Bonny Talal, Salama Khaled N
Electrical Engineering Program, King Abdullah University of Science and Technology, Thuwal, Kingdom of Saudi Arabia.
Annu Int Conf IEEE Eng Med Biol Soc. 2011;2011:928-31. doi: 10.1109/IEMBS.2011.6090209.

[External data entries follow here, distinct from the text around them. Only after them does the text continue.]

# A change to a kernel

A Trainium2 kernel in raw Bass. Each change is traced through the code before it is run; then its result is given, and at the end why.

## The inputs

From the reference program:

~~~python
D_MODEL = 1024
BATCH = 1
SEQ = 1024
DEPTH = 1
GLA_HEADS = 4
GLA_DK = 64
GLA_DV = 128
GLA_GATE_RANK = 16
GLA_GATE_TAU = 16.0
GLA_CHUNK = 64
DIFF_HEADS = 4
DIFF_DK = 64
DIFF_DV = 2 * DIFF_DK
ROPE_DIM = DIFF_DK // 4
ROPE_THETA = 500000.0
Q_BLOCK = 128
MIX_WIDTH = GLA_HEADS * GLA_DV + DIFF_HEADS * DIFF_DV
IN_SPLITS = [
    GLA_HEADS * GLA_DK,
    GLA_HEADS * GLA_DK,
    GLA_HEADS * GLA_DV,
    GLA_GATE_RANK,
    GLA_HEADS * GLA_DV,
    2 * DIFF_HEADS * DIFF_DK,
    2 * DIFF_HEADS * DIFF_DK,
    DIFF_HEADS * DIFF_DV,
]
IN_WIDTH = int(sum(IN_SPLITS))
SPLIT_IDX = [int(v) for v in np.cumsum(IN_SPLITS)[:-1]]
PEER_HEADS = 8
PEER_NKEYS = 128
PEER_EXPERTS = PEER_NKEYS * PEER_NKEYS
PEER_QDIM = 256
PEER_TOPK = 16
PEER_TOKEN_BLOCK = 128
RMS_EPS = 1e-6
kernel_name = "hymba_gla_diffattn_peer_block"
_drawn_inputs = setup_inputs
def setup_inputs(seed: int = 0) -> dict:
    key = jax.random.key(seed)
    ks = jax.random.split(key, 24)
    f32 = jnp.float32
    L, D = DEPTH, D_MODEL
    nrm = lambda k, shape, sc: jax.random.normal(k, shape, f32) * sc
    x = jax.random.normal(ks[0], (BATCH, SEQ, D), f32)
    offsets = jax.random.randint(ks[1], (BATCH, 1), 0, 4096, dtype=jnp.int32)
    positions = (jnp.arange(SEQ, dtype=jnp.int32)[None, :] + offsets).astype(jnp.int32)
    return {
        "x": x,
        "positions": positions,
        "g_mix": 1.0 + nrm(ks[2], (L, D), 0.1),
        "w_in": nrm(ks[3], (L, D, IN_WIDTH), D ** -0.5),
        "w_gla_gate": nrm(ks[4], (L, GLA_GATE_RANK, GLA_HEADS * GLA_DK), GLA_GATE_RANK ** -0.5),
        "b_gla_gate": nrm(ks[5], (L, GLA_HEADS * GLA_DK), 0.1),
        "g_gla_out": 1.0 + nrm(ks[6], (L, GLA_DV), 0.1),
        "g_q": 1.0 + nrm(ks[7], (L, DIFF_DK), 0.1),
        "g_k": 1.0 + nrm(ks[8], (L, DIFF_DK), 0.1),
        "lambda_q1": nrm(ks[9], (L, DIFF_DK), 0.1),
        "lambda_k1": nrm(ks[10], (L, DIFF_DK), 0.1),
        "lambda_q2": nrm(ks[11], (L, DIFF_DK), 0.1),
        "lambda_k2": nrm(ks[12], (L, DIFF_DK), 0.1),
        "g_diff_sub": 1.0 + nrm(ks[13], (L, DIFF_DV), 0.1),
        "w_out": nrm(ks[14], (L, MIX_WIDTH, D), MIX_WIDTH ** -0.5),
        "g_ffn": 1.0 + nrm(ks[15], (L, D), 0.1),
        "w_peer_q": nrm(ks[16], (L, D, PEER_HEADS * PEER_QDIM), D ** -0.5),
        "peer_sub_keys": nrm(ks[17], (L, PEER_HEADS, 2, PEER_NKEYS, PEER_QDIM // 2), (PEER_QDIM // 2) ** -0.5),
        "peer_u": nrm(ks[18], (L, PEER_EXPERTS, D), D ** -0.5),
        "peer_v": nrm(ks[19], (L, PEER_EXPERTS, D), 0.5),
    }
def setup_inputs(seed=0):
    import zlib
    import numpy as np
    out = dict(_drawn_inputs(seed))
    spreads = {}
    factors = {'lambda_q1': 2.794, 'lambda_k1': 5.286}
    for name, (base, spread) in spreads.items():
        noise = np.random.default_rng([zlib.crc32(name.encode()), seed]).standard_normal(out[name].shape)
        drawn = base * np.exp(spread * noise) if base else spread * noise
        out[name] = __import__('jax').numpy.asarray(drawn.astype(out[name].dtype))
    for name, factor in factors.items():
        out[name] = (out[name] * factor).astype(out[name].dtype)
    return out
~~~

Sequence alignment is an essential tool in almost any computational biology research. It processes large database sequences and considered to be high consumers of computation time. Heuristic algorithms are used to get approximate but fast results. We introduce fast alignment algorithm, called 'Alignment By Scanning' (ABS), to provide an approximate alignment of two DNA sequences. We compare our algorithm with the well-known alignment algorithms, the 'FASTA' (which is heuristic) and the 'Needleman-Wunsch' (which is optimal). The proposed algorithm achieves up to 76% enhancement in alignment score when it is compared with the FASTA Algorithm. The evaluations are conducted using different lengths of DNA sequences.
序列比对几乎是所有计算生物学研究中的一项重要工具。它处理大型数据库序列,被认为是计算时间的高消耗者。启发式算法用于获得近似但快速的结果。我们引入了一种名为“扫描比对”(ABS)的快速比对算法,以提供两条DNA序列的近似比对。我们将我们的算法与著名的比对算法“FASTA”(启发式)和“Needleman-Wunsch”(最优)进行了比较。与FASTA算法相比,所提出的算法在比对得分上提高了高达76%。评估是使用不同长度的DNA序列进行的。